Some theoretical work I've done in my Data Structures and Algorithms course (and beyond!)
The "Set" object is an abstract data type Set of [itemTypes, which can be strings/ints/etc], representing the concept of a collection of itemTypes. This type can be determined from the user's end. The Set object was implemented with a self-written doubly linked list.

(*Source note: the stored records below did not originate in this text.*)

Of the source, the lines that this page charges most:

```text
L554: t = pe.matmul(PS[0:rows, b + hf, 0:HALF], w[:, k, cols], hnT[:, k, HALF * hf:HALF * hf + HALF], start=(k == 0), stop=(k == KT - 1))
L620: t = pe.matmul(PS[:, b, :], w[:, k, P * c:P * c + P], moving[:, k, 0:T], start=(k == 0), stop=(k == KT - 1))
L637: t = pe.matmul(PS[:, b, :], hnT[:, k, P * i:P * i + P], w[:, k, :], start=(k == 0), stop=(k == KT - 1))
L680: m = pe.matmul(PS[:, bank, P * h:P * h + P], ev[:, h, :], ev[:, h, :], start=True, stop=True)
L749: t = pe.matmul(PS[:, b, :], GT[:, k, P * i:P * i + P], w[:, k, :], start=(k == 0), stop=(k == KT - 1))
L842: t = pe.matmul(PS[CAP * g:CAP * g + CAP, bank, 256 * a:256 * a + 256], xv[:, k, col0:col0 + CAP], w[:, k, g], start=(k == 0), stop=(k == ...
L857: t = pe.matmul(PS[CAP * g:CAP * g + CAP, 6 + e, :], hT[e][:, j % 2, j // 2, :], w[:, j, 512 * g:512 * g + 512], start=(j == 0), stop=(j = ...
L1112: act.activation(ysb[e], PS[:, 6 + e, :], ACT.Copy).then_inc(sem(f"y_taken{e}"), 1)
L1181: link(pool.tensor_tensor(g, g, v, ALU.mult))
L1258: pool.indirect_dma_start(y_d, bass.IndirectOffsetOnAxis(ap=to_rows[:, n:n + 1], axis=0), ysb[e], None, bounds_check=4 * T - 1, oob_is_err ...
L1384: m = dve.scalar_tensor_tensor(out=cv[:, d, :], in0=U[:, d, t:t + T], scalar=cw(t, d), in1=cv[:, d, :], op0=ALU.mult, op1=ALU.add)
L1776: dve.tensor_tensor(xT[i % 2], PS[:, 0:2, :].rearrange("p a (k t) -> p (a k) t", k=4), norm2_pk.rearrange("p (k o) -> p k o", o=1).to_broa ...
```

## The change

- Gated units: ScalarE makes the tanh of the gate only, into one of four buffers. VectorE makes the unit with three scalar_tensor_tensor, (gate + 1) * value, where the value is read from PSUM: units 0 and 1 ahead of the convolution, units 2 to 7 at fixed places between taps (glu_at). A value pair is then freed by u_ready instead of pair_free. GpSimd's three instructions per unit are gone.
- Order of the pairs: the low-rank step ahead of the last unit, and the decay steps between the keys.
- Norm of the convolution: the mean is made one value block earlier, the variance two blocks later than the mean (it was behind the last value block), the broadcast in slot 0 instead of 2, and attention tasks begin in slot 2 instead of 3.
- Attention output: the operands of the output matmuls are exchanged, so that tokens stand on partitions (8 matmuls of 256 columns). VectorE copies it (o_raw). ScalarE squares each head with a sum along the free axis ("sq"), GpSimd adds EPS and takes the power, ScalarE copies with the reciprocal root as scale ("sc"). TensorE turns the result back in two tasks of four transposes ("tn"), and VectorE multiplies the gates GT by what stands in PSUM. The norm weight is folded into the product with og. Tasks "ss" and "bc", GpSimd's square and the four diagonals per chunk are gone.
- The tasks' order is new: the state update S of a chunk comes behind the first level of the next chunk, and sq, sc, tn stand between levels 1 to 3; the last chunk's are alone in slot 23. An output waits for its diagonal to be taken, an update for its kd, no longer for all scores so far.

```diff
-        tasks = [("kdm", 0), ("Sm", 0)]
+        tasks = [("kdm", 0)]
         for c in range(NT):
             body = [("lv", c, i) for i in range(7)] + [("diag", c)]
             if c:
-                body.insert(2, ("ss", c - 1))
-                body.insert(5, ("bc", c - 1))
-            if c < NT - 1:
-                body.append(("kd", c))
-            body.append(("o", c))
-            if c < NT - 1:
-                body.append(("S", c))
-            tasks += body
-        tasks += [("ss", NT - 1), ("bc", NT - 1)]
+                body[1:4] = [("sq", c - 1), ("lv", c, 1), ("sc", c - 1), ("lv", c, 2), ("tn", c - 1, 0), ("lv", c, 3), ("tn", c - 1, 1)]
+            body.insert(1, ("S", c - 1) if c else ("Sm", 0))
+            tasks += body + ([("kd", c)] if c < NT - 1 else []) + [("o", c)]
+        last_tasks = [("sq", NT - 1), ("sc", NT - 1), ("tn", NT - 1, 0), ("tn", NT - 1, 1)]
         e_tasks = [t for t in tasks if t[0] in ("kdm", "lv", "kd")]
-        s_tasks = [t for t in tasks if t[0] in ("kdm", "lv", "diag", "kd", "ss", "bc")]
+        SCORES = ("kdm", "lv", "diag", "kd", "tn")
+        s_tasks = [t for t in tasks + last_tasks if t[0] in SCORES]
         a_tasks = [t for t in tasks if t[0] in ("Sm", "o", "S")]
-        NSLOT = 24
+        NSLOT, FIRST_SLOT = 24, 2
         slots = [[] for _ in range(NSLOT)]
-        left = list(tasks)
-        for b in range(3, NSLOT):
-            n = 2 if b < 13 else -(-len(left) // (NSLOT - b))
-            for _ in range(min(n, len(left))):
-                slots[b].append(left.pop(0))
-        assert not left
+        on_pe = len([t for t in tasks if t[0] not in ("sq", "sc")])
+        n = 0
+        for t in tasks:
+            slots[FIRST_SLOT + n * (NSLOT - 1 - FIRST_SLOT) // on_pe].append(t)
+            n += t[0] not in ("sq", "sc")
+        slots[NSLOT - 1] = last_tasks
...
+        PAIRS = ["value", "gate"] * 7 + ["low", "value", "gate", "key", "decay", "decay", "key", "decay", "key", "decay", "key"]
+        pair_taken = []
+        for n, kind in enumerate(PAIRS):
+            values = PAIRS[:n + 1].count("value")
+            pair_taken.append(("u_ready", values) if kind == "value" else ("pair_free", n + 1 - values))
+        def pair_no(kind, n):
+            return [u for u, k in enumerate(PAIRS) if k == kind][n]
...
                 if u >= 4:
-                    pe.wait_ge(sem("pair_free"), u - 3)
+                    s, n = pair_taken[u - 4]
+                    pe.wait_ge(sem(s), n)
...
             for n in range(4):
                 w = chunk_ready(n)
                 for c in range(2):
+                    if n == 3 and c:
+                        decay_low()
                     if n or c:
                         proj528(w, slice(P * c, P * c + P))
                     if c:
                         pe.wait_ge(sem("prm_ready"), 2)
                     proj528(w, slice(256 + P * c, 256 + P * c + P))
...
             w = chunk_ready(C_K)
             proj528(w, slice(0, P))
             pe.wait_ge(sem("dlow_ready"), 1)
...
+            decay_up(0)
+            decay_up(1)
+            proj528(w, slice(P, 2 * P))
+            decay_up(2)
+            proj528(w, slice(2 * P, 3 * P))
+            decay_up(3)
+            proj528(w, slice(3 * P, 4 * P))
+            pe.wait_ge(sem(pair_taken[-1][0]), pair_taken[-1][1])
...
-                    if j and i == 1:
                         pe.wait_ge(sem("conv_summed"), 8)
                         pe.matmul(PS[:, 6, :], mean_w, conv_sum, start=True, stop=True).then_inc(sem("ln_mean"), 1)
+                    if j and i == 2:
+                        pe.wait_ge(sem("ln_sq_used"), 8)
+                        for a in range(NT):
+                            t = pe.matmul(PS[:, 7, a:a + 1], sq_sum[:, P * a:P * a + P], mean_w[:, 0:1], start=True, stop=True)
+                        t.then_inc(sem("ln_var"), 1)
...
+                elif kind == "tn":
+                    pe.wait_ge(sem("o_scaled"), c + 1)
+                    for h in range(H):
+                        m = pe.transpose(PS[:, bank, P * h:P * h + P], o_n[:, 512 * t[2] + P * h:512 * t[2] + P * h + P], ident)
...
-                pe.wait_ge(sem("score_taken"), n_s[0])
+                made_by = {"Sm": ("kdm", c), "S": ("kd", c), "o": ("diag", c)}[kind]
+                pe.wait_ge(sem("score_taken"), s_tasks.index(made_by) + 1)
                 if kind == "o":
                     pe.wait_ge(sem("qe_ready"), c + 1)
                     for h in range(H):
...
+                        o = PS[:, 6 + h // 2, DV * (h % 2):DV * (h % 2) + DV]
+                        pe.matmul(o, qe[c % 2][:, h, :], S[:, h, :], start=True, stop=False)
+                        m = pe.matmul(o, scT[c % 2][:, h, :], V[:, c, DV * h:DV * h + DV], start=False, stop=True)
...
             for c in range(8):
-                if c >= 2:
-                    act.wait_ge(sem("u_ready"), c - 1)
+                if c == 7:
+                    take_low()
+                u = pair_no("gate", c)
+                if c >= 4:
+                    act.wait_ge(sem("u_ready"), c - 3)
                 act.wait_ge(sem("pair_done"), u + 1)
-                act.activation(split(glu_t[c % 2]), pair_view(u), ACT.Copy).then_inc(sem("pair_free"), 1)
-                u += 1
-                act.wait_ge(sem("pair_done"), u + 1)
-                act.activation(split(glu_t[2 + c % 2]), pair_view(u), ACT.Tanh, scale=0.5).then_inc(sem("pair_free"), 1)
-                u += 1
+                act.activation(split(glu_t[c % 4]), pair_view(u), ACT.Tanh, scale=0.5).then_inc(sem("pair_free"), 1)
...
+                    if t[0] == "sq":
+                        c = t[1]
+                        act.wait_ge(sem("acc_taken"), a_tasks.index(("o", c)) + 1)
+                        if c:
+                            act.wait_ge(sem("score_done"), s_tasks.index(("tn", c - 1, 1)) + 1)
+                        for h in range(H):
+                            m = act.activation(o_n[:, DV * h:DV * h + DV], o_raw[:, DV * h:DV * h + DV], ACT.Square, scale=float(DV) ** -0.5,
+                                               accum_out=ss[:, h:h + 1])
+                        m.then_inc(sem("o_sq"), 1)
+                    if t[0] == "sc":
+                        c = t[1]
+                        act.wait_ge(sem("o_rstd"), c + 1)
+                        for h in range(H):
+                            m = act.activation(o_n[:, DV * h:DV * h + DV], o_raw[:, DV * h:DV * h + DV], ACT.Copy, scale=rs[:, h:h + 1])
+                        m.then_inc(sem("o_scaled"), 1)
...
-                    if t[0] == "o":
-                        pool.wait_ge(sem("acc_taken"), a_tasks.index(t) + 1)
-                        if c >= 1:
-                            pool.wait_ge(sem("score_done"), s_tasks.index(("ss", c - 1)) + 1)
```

void unite(const Set& s1, const Set& s2, Set& result);
When this function returns, result must contain one copy of each of the values that appear in s1 or s2 or both, and must not contain any other values. (You must not assume result is empty when it is passed in to this function; it might not be.) Since result is a Set, it must, of course, not have any duplicates. For example, if s1 were a set of ints into which the values
2 8 3 9 5
have been inserted, and s2 had the values
6 3 8 5 10
inserted, then no matter what value it had before, result must end up as a set containing these values and no others (not necessarily in this order):
9 3 6 5 10 2 8
void difference(const Set& s1, const Set& s2, Set& result);
When this function returns, result must contain one copy of each of the values that appear in s1 or s2 but not both, and must not contain any other values. (You must not assume result is empty when it is passed in to this function; it might not be.) For example, if s1 and s2 were as in the example above, result must end up as a set containing these values and no others (not necessarily in this order):
9 6 2 10
This is a function that evaluates an infix boolean expression, consisting of the binary boolean infix operators & (meaning and) and ^ (meaning exclusive or), the unary boolean prefix operator ! (meaning not), parentheses, and the operands T and F, with blanks allowed for readability. (a^b means a is true or b is true, but not both). Following convention, ! has higher precedence than &, which has higher precedence than ^, and operators of equal precedence associate left to right (so the postfix form of T^F^T is TF^T^, not TFT^^, which would be the postfix form of T^(F^T). In evaluating the expressions, T represents the value true, and F false.
Some examples:
T evaluates to true
(F) evaluates to false
T^(F) evaluates to true
T ^ !F evaluates to false
!(T&F) evaluates to true
!T&F evaluates to false
T^F&F evaluates to true
T&!(F^T&T^F)^!!!(F&T&F) evaluates to true
quickSort.cpp is an implementation of the quickSort algorithm. See also, countIncludes is a recursive problem that counts the number of permutations for which an array can be found in a second array.
inheritance.cpp is some basic practice with inheritance, using four classes and one level of abstraction (the Medium type, from which the TwitterAccounut, EmailAccount, and Phone objects are derived).